Brazilian state-run energy giant Petroleo Brasileiro S.A. (PBR), or Petrobras S.A., announced its 2010-2014 strategic plan, projecting investments of $224 billion during the five-year period.
This is up from $186.6 billion earmarked for 2009 – 2013 and also exceeds the company’s previous guidance of $200 – $220 billion. Petrobras attributed the budget hike to the approval of new projects worth $31.6 billion, with $19.7 billion of that going into exploration and production.
Of the total capital expenditure, $212.3 billion (or about 90%) will be invested in Brazilian projects, with the remaining portion going to overseas ventures. The Rio de Janeiro-based firm has earmarked the lion’s share of the funds (approximately 53%) for upstream activities, while 33% of the capital will be spent on downstream projects (refining, transport and marketing).

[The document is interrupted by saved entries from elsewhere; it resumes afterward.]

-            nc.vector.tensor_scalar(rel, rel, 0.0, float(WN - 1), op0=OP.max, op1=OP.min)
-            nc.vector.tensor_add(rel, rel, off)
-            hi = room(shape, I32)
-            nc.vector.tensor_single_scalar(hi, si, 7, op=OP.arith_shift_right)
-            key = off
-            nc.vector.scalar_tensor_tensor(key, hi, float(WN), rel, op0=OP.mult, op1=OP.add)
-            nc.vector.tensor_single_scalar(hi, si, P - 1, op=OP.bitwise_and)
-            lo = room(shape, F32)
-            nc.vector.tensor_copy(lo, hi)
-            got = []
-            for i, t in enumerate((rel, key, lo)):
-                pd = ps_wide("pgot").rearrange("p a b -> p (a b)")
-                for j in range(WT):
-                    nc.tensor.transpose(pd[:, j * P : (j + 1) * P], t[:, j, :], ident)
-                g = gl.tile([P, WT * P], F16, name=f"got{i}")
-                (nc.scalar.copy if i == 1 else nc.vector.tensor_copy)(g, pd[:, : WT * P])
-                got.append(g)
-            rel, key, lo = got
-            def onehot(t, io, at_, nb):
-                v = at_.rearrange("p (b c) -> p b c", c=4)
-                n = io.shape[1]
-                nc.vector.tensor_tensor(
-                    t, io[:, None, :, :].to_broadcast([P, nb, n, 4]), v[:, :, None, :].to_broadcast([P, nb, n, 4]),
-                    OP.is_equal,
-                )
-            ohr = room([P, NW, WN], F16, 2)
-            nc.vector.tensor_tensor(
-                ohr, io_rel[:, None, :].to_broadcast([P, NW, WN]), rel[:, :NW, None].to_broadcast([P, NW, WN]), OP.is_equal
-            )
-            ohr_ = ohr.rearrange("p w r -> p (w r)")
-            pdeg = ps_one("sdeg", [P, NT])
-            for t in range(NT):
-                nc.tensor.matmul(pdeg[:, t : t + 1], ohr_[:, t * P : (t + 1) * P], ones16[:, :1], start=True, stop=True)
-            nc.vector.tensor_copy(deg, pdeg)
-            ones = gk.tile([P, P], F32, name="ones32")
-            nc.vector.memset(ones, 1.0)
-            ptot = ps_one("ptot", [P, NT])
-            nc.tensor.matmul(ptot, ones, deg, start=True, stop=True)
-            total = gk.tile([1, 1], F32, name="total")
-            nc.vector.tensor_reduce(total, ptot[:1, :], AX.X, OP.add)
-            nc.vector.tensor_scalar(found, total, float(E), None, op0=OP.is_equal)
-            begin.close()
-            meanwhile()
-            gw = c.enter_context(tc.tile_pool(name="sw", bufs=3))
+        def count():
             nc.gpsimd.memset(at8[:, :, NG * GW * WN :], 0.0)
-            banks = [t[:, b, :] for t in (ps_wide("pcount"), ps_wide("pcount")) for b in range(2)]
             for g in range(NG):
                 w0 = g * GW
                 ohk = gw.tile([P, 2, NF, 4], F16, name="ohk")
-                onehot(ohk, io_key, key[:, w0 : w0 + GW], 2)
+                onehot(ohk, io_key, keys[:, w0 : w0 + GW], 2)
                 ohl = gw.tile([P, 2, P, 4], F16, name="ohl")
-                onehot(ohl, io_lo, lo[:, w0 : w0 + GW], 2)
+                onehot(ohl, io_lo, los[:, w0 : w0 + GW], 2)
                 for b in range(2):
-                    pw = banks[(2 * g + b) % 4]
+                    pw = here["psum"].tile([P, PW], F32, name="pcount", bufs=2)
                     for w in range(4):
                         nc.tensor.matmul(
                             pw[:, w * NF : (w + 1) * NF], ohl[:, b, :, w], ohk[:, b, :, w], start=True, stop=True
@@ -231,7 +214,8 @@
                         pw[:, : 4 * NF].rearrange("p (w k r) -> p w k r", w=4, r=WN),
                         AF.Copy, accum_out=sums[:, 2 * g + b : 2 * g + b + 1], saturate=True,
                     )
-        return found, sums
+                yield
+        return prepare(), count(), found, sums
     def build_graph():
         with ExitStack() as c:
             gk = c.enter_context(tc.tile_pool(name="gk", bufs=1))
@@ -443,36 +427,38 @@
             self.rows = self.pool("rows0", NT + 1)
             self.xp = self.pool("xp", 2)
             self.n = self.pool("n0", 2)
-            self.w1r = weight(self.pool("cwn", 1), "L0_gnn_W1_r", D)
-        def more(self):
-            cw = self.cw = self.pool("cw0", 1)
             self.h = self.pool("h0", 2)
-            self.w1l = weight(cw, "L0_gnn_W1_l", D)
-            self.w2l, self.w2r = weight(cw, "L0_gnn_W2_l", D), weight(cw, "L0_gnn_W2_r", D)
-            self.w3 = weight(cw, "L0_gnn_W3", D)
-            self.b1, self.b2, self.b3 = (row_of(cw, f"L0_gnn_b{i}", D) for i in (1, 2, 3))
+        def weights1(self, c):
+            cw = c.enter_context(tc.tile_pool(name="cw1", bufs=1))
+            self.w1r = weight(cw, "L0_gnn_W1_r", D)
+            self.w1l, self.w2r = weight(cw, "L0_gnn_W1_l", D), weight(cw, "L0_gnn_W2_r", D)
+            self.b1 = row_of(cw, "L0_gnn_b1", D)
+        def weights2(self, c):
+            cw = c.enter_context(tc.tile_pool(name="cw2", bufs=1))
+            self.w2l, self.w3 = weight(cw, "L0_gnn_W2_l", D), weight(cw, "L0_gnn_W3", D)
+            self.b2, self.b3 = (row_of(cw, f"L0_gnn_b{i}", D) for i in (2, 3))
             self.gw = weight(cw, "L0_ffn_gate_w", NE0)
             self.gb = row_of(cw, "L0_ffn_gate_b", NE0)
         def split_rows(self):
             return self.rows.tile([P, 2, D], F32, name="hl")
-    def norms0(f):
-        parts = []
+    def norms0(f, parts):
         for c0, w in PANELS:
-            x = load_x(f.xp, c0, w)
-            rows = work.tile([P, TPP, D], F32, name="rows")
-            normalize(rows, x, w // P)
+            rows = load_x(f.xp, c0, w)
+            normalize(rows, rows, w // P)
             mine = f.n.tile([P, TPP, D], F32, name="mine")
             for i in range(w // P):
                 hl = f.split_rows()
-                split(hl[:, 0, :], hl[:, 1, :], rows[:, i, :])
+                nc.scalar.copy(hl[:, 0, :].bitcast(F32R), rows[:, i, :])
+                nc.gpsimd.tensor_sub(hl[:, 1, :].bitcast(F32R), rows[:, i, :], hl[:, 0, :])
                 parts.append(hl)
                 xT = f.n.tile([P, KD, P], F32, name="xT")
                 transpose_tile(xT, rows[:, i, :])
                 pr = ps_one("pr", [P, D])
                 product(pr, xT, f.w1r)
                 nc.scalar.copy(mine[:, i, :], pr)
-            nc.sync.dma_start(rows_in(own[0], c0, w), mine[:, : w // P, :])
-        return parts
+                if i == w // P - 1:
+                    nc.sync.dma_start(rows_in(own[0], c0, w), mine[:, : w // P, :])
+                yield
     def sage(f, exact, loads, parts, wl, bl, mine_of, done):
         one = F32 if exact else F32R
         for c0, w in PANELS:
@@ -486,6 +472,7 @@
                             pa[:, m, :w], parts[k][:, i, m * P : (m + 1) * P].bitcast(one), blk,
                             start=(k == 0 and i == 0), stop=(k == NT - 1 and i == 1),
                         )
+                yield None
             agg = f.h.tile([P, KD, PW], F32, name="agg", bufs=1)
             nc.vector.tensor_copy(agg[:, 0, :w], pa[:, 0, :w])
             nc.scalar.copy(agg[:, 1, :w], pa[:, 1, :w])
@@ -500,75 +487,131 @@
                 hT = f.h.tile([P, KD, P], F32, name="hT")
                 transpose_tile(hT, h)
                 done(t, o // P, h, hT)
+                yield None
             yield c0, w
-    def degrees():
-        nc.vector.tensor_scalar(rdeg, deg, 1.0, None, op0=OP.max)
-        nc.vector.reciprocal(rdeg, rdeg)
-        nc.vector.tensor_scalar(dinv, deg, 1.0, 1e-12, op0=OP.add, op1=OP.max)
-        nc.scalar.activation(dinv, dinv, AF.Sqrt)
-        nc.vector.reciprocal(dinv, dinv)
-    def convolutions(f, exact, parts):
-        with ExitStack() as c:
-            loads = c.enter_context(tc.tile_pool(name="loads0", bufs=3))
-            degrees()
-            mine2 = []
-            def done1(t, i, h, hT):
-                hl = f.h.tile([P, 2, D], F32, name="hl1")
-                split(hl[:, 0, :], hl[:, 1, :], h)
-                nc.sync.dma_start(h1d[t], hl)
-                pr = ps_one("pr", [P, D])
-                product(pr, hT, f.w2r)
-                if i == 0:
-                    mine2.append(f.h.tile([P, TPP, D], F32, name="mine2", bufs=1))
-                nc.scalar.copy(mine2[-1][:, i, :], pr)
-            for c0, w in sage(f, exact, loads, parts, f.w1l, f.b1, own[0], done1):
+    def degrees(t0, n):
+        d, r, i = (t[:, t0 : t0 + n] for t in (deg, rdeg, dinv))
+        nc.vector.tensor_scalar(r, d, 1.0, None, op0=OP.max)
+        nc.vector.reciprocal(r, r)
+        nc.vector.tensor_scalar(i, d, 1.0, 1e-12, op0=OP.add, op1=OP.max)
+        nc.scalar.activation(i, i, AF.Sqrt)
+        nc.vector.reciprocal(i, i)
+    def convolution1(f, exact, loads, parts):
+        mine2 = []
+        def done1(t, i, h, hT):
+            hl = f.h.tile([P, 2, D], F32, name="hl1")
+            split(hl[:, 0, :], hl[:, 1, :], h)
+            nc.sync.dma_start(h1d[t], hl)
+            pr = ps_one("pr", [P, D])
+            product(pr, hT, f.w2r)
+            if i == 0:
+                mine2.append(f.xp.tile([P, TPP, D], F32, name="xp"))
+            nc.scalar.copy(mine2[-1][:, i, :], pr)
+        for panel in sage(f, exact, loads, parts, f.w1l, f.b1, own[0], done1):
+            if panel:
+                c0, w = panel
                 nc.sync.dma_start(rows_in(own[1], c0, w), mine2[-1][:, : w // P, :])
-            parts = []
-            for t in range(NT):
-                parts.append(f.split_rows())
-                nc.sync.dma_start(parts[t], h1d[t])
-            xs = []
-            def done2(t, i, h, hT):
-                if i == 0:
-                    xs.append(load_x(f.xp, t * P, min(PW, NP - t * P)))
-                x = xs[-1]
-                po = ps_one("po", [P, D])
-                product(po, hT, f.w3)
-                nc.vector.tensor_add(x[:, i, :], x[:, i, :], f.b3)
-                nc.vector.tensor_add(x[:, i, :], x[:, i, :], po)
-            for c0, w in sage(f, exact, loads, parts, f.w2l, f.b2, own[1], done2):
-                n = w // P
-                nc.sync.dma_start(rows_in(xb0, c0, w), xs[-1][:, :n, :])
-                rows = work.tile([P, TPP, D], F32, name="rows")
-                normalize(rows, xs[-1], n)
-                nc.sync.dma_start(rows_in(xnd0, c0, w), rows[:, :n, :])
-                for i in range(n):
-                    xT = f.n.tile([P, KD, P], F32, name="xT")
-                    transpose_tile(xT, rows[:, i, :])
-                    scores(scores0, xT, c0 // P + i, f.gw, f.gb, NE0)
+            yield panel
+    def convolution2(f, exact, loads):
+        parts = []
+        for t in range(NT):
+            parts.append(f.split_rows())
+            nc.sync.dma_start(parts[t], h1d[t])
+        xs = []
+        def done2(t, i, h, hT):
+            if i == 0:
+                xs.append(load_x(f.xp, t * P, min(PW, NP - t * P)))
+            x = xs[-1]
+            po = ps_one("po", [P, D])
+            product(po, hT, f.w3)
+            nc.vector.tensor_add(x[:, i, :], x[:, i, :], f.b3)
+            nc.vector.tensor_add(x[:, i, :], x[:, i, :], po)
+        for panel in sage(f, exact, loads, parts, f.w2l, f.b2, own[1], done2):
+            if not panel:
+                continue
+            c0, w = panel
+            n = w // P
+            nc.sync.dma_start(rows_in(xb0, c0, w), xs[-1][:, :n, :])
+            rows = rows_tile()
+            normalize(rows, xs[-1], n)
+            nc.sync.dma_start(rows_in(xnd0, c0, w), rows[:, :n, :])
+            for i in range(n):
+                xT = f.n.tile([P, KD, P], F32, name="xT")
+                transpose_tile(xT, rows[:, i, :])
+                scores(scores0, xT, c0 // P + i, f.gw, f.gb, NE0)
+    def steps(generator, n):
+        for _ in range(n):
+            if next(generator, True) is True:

Petrobras plans to finance the massive investment with $165 billion in operational earnings (based on an average price of oil of $80 per barrel), supplemented by a capital infusion of $58 billion.
Under the new investment plan, Petrobras hopes to ramp up production from the current 2.5 million barrels of oil equivalent per day (MMBOE/d) to 3.9 MMBOE/d in 2014 and 5.4 MMBOE/d in 2020. The targeted rise in output will be driven by the company’s attractive portfolio of deep and ultra-deep reservoirs lying below the Espírito Santo, Campos and Santos basins in deep and ultra-deep water. Petrobras is the operator in most of these exploration areas, and holds interests ranging from 20% to 100%.
Brazil’s largest company further reiterated that it expects the two Gulf of Mexico (GoM) fields (Cascade and Chinook) to start production in the second half of 2010. Petrobras said that it was still unclear as to the effects of the GoM drilling moratorium on the company’s costs.
In a separate development, Petrobras announced the purchase of a 49% stake in a new ethanol joint venture with sugar producer Sao Martinho group. As per the $238.5 million deal, Petrobras’ biofuels unit, Petrobras Biocombustíveis S.A. (PBio), will acquire a stake in Sao Martinho’s wholly-owned subsidiaries – Usina Boa Vista S.A. and SMBJ Agroindustrial S.A. – both located in the central state of Goias. The strategic alliance will result in the creation of a new company, Nova Fronteira Bioenergia, which will control the two plants.